### To do
Only the lines from the one containing "L0_tok_pg_pwb: float32 [192]" through the one containing "L0_ffn_ln1_b: float32 [192]" should be printed, exactly as they appear below, with both ends included.

### Records
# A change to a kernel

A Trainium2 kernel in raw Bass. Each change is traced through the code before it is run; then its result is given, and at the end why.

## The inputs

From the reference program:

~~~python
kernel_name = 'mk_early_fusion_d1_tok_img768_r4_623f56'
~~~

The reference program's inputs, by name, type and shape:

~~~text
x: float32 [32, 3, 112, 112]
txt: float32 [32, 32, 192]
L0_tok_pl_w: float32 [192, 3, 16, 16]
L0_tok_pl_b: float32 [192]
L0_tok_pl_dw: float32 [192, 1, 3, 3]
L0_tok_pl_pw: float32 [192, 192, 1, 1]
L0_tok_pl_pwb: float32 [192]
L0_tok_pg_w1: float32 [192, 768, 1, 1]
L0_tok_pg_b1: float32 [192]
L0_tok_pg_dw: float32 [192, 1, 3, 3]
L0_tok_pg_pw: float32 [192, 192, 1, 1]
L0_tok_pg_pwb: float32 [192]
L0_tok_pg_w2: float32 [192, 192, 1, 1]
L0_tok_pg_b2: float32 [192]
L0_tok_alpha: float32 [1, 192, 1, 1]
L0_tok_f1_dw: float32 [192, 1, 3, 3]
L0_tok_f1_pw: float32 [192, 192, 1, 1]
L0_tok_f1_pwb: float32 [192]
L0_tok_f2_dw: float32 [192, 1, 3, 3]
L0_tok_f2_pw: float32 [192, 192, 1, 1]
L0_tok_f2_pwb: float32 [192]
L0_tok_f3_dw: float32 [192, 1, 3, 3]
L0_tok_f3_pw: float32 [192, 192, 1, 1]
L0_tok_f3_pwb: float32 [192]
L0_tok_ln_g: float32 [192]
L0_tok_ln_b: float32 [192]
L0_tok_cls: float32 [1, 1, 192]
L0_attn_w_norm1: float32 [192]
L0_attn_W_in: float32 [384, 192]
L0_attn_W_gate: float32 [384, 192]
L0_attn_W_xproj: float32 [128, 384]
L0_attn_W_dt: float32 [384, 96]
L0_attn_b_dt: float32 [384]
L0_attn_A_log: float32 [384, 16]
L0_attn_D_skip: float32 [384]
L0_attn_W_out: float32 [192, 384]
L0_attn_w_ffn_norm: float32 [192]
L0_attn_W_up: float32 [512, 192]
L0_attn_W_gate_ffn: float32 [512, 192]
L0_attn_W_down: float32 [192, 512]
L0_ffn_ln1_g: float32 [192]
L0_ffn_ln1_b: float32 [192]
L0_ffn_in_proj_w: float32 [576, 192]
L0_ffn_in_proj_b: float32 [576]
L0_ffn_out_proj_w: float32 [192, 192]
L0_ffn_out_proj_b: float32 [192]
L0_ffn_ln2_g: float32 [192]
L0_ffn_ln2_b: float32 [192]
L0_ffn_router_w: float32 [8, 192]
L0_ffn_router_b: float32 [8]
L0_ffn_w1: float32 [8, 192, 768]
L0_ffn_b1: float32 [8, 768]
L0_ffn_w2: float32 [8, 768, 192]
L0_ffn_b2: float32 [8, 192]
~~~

### Your response
L0_tok_pg_pwb: float32 [192]
L0_tok_pg_w2: float32 [192, 192, 1, 1]
L0_tok_pg_b2: float32 [192]
L0_tok_alpha: float32 [1, 192, 1, 1]
L0_tok_f1_dw: float32 [192, 1, 3, 3]
L0_tok_f1_pw: float32 [192, 192, 1, 1]
L0_tok_f1_pwb: float32 [192]
L0_tok_f2_dw: float32 [192, 1, 3, 3]
L0_tok_f2_pw: float32 [192, 192, 1, 1]
L0_tok_f2_pwb: float32 [192]
L0_tok_f3_dw: float32 [192, 1, 3, 3]
L0_tok_f3_pw: float32 [192, 192, 1, 1]
L0_tok_f3_pwb: float32 [192]
L0_tok_ln_g: float32 [192]
L0_tok_ln_b: float32 [192]
L0_tok_cls: float32 [1, 1, 192]
L0_attn_w_norm1: float32 [192]
L0_attn_W_in: float32 [384, 192]
L0_attn_W_gate: float32 [384, 192]
L0_attn_W_xproj: float32 [128, 384]
L0_attn_W_dt: float32 [384, 96]
L0_attn_b_dt: float32 [384]
L0_attn_A_log: float32 [384, 16]
L0_attn_D_skip: float32 [384]
L0_attn_W_out: float32 [192, 384]
L0_attn_w_ffn_norm: float32 [192]
L0_attn_W_up: float32 [512, 192]
L0_attn_W_gate_ffn: float32 [512, 192]
L0_attn_W_down: float32 [192, 512]
L0_ffn_ln1_g: float32 [192]
L0_ffn_ln1_b: float32 [192]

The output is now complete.